= Beginning of Section =

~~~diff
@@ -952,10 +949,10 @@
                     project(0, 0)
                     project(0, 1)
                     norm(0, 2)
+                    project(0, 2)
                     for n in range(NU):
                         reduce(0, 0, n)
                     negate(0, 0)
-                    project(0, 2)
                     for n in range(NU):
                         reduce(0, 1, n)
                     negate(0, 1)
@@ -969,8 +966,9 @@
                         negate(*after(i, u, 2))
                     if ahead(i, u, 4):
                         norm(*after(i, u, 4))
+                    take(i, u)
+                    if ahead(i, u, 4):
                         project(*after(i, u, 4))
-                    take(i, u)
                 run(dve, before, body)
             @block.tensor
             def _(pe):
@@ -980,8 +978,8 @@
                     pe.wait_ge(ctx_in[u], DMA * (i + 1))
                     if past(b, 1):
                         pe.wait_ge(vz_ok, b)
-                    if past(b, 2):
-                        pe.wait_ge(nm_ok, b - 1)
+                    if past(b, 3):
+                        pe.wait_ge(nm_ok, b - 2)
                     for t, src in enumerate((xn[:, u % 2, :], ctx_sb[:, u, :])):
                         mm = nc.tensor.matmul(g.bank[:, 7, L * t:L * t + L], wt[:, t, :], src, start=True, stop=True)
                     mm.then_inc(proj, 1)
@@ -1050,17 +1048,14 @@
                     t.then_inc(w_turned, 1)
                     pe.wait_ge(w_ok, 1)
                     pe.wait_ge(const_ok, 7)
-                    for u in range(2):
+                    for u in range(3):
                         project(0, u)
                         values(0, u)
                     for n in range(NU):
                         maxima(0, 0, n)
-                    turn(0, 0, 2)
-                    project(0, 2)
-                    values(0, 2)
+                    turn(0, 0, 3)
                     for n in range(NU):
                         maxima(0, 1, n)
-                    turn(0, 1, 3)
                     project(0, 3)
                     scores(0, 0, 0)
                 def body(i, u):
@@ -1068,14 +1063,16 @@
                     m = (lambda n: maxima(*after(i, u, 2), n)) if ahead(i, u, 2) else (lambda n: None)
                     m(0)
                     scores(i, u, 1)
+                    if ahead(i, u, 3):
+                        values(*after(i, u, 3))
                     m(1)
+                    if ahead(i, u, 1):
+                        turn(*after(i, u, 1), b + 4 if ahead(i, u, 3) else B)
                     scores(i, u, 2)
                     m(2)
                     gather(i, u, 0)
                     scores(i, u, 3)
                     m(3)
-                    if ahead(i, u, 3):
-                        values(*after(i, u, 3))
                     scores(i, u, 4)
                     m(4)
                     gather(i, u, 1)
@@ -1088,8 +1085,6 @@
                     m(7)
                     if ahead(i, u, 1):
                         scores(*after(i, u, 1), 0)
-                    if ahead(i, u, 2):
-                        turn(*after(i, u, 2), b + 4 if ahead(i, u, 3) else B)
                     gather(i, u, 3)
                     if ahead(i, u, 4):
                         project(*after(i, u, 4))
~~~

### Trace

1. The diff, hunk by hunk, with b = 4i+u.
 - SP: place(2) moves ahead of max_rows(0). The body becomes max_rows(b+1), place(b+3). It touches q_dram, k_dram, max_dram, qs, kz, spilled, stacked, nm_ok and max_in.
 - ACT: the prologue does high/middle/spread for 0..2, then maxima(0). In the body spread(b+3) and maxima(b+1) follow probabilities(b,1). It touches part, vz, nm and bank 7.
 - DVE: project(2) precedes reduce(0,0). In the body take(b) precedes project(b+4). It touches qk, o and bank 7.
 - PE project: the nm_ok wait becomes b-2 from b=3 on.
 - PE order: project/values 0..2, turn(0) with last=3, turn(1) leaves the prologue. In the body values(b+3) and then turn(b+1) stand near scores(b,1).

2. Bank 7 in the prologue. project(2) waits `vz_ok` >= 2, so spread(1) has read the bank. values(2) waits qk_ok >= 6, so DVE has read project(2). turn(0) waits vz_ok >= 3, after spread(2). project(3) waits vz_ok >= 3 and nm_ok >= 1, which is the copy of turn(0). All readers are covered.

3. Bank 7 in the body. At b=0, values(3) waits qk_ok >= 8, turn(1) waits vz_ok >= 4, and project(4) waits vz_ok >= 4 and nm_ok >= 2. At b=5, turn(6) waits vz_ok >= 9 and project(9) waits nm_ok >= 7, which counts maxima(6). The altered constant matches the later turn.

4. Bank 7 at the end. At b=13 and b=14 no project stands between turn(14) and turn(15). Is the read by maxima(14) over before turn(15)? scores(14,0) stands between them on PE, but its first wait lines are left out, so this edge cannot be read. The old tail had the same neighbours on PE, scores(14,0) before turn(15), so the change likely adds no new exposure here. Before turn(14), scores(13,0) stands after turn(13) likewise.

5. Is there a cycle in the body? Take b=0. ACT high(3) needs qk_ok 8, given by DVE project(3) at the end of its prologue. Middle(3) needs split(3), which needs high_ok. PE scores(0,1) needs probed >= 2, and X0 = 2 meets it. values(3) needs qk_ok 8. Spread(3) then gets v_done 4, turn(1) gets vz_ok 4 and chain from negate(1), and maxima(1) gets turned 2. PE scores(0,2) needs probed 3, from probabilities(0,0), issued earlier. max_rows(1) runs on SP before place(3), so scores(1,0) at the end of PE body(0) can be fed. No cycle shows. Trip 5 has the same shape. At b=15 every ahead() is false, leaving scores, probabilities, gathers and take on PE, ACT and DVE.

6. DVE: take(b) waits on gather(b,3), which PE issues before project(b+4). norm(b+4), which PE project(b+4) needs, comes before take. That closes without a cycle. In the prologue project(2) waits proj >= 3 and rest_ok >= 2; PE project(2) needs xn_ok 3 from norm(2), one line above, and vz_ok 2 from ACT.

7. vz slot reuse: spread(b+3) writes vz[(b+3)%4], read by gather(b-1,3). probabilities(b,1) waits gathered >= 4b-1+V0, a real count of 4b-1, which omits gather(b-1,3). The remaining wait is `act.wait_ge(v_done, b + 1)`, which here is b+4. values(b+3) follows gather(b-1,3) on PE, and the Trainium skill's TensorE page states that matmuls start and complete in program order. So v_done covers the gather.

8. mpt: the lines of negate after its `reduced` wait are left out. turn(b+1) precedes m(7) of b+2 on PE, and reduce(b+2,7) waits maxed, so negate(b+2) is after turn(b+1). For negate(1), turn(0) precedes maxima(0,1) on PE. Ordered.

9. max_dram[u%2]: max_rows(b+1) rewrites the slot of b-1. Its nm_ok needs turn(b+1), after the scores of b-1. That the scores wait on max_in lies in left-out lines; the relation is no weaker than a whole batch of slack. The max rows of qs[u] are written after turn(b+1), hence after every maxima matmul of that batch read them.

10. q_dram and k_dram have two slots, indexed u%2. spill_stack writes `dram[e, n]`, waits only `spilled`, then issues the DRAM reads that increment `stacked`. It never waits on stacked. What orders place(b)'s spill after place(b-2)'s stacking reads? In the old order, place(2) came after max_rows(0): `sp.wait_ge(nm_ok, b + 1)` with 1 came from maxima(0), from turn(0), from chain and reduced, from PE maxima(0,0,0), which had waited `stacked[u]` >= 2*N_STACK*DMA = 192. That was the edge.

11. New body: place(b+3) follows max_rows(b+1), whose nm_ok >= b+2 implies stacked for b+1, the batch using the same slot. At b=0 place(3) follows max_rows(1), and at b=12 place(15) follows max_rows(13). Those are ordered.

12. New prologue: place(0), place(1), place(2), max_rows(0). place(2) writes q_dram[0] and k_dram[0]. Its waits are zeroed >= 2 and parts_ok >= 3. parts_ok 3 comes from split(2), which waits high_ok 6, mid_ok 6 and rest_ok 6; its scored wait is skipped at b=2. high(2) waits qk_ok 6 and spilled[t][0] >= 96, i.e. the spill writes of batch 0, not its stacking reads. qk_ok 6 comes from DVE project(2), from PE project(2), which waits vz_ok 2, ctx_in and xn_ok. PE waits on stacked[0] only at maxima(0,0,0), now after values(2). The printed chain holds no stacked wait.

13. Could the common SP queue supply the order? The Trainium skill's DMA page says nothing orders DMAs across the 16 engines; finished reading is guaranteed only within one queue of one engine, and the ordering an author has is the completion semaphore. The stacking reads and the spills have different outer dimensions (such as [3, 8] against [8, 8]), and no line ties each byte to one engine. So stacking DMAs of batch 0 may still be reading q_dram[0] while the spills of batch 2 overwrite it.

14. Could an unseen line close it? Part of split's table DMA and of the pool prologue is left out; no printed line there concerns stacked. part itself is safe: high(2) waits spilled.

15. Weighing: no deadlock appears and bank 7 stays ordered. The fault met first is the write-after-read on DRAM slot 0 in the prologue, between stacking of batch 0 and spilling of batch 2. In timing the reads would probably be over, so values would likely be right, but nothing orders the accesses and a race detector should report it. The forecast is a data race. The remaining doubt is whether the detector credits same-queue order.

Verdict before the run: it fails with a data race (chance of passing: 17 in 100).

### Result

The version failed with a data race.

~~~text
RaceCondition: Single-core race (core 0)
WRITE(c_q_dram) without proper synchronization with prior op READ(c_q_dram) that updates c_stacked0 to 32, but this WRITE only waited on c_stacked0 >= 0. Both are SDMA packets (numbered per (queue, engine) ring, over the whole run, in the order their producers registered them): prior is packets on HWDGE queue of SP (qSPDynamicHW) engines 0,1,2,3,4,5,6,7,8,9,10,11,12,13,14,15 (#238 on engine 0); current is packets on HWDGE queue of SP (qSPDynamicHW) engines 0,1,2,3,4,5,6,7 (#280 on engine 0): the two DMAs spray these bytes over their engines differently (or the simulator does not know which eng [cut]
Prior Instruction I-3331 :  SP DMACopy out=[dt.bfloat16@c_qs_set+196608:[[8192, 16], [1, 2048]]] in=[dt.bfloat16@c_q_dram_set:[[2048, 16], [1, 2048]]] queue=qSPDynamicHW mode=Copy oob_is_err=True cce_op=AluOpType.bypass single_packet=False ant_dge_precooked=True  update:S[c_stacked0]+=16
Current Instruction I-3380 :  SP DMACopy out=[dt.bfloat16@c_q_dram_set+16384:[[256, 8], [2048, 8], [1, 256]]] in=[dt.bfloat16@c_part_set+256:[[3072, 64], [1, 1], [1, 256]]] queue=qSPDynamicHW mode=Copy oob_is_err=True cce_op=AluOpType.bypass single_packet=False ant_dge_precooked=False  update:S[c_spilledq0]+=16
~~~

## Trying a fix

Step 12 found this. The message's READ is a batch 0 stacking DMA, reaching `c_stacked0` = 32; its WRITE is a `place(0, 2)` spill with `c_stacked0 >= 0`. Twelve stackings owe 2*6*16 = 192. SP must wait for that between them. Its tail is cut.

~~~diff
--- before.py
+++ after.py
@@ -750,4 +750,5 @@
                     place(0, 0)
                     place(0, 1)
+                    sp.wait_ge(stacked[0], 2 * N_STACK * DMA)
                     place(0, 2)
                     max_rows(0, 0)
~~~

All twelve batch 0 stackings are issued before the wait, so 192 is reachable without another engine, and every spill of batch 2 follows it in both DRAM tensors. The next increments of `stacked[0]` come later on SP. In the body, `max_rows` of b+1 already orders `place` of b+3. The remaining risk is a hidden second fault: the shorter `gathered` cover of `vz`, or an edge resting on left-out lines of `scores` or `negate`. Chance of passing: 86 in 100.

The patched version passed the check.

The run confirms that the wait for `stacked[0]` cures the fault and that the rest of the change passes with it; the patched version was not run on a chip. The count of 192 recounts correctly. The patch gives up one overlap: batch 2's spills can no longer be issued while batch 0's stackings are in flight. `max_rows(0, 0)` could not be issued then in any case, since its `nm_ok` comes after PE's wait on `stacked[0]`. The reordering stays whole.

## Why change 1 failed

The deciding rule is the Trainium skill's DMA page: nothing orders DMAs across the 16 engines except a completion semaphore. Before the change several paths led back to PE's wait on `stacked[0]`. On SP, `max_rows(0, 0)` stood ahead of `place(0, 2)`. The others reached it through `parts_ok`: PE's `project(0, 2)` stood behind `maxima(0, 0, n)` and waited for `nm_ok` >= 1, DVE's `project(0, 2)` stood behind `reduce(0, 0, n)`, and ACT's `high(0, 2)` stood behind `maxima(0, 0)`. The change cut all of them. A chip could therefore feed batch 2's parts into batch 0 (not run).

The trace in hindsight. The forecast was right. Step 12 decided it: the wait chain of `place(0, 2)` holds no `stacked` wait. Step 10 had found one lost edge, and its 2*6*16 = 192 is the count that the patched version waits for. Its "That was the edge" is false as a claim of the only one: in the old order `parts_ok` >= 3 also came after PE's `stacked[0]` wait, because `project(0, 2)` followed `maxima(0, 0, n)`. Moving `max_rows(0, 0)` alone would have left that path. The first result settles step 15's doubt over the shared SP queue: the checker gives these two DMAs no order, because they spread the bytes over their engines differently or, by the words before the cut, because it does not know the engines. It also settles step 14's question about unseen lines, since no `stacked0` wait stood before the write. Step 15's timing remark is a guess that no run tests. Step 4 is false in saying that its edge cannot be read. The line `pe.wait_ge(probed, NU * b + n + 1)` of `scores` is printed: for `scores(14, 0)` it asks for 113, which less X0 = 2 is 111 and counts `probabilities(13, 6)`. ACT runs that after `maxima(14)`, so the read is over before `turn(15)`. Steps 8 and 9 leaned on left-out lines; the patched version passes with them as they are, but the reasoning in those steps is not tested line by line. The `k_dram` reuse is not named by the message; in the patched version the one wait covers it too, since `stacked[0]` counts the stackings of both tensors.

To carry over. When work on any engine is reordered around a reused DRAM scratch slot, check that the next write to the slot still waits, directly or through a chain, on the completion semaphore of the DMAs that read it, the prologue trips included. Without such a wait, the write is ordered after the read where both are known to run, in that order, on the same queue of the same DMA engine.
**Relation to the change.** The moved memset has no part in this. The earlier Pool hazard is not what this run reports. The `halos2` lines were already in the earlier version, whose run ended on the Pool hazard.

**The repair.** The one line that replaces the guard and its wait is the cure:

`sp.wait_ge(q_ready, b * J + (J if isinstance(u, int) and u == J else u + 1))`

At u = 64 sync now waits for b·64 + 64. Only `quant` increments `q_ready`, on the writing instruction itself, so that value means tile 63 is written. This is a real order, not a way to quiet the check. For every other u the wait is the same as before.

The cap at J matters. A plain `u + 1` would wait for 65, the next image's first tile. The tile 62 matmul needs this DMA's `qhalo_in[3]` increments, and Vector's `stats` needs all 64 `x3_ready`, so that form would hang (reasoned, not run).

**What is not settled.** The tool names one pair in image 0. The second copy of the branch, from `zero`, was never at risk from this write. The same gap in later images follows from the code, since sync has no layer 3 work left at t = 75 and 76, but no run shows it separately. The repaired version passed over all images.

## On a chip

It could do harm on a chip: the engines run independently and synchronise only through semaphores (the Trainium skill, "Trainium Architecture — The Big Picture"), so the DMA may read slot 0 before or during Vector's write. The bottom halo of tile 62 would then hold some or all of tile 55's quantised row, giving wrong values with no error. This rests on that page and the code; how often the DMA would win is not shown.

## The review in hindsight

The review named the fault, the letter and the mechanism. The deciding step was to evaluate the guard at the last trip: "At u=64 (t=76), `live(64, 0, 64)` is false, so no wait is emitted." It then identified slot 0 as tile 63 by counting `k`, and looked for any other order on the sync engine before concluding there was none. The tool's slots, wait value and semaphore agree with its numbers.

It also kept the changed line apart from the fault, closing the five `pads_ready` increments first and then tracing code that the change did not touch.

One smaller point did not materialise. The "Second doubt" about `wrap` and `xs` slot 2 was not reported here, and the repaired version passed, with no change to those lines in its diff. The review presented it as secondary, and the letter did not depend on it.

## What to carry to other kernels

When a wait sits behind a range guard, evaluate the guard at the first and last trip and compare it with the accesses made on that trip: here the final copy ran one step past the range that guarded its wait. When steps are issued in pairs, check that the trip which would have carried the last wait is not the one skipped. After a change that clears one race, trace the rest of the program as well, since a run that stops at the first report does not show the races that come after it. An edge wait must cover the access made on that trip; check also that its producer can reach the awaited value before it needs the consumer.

= End of Section =

- [TASK DIRECTIONS] Report each line above that includes the string "becomes".

- [EXERCISE RESPONSE]
 - SP: place(2) moves ahead of max_rows(0). The body becomes max_rows(b+1), place(b+3). It touches q_dram, k_dram, max_dram, qs, kz, spilled, stacked, nm_ok and max_in.
 - PE project: the nm_ok wait becomes b-2 from b=3 on.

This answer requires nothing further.